Required action:
Examine the records and identify each line that includes the string "beforehand". Copy those lines.

(Saved data entries)
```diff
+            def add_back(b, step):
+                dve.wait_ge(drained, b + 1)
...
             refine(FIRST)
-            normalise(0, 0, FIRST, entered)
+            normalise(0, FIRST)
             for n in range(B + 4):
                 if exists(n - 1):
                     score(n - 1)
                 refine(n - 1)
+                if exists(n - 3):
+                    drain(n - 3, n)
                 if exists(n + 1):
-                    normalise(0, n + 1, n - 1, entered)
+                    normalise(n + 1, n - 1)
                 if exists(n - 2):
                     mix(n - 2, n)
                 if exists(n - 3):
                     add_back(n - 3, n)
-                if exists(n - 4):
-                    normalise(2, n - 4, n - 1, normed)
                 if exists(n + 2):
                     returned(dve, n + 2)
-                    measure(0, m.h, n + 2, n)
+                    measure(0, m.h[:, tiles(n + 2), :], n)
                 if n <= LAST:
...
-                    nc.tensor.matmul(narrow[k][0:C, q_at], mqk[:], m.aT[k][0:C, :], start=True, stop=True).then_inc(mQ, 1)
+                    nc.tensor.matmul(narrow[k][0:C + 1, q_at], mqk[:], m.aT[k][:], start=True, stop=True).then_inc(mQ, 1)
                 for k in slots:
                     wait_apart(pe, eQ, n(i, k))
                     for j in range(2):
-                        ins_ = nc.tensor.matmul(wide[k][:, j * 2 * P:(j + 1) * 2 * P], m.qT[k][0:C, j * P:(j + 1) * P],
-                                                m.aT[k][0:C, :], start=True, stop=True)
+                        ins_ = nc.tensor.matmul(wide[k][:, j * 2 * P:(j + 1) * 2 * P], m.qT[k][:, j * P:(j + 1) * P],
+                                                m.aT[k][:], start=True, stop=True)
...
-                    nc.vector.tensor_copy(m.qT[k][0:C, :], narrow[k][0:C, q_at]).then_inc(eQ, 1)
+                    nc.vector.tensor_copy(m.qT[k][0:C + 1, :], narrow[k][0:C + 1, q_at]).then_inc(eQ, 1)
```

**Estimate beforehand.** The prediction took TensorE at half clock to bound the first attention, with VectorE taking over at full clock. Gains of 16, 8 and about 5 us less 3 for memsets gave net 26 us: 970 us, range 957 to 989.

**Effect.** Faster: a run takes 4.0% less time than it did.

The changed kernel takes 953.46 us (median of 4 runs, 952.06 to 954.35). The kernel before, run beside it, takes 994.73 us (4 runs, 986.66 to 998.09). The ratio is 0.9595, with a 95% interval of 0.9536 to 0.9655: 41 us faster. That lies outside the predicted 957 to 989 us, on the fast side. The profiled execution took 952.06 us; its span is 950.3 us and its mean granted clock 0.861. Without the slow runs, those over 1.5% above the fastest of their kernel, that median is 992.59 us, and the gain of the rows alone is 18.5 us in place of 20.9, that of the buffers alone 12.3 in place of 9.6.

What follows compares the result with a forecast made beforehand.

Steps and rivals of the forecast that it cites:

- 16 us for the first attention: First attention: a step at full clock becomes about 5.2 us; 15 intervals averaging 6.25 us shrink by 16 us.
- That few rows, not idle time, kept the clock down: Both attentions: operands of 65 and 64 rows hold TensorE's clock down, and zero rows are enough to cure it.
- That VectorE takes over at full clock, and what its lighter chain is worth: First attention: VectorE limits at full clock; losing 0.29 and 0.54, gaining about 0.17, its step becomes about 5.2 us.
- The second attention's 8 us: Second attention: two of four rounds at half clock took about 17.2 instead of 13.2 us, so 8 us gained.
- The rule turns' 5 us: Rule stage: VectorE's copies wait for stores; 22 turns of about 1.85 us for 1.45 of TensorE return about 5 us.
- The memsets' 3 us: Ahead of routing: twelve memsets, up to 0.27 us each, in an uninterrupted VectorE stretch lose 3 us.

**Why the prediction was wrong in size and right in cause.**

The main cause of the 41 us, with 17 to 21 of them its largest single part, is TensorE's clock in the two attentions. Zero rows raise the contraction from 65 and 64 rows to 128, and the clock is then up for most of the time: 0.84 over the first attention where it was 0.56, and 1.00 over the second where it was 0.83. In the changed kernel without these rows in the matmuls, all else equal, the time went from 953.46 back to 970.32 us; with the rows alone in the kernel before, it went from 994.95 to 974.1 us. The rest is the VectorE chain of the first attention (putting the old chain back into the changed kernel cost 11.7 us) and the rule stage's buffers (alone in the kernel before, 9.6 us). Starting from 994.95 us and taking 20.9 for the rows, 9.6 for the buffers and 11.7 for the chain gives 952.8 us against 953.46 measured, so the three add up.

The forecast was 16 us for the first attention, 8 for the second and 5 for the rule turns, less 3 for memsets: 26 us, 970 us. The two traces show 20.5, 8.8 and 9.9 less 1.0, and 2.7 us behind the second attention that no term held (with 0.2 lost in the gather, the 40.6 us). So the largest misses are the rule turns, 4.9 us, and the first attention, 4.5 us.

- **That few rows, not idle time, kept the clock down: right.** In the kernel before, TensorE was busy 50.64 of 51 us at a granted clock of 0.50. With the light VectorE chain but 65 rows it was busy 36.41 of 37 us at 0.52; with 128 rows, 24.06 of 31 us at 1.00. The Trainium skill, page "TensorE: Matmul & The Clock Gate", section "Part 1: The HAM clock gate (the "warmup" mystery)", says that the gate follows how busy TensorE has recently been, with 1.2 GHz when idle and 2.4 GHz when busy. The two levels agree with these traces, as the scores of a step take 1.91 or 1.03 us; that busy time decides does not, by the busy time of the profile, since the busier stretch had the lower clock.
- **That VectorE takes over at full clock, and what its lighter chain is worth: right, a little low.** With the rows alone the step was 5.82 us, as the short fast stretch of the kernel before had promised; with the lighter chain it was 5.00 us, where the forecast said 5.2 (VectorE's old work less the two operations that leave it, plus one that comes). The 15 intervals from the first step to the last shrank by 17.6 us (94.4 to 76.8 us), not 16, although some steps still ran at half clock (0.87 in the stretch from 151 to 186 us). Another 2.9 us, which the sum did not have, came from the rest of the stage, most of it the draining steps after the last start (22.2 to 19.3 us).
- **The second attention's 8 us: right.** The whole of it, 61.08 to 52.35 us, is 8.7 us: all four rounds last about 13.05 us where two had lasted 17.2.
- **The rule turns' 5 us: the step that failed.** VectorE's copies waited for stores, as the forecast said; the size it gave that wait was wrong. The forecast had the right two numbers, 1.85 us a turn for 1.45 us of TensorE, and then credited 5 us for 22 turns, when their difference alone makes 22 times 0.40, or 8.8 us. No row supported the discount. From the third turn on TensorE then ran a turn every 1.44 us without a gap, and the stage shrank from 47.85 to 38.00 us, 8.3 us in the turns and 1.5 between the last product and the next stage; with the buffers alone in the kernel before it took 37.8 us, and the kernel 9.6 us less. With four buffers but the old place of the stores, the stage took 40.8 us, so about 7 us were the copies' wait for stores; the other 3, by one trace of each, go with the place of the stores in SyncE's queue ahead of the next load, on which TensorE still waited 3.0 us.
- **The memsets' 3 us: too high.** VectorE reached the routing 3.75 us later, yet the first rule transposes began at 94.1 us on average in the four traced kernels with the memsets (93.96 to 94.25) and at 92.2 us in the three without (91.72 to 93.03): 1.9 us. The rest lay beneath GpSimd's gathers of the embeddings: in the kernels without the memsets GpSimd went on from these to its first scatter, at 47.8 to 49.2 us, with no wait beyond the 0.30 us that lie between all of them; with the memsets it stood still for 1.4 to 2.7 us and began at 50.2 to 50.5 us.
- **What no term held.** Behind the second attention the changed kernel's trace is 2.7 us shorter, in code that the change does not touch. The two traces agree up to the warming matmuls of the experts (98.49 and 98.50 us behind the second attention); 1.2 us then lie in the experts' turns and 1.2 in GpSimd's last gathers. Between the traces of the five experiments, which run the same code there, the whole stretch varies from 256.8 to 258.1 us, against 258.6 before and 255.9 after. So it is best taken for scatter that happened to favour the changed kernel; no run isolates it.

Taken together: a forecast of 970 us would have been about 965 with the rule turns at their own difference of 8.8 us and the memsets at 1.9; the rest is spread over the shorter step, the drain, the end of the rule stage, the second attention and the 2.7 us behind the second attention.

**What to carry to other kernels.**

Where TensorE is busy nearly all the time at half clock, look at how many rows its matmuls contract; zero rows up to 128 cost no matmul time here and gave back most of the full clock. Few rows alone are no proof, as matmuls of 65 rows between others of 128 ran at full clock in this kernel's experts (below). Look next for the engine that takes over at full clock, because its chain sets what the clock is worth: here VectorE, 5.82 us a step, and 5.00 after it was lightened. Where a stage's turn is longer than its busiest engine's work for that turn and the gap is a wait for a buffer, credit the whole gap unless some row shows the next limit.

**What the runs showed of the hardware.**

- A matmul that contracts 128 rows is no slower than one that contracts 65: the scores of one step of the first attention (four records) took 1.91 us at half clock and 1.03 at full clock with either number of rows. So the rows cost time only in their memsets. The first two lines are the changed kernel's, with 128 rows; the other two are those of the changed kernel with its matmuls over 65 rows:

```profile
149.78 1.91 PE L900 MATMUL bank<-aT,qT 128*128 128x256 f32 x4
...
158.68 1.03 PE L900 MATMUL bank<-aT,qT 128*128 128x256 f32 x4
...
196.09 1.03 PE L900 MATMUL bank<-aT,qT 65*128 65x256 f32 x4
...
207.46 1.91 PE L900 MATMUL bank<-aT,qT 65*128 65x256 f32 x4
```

Solved exercise:
**Estimate beforehand.** The prediction took TensorE at half clock to bound the first attention, with VectorE taking over at full clock. Gains of 16, 8 and about 5 us less 3 for memsets gave net 26 us: 970 us, range 957 to 989.
What follows compares the result with a forecast made beforehand.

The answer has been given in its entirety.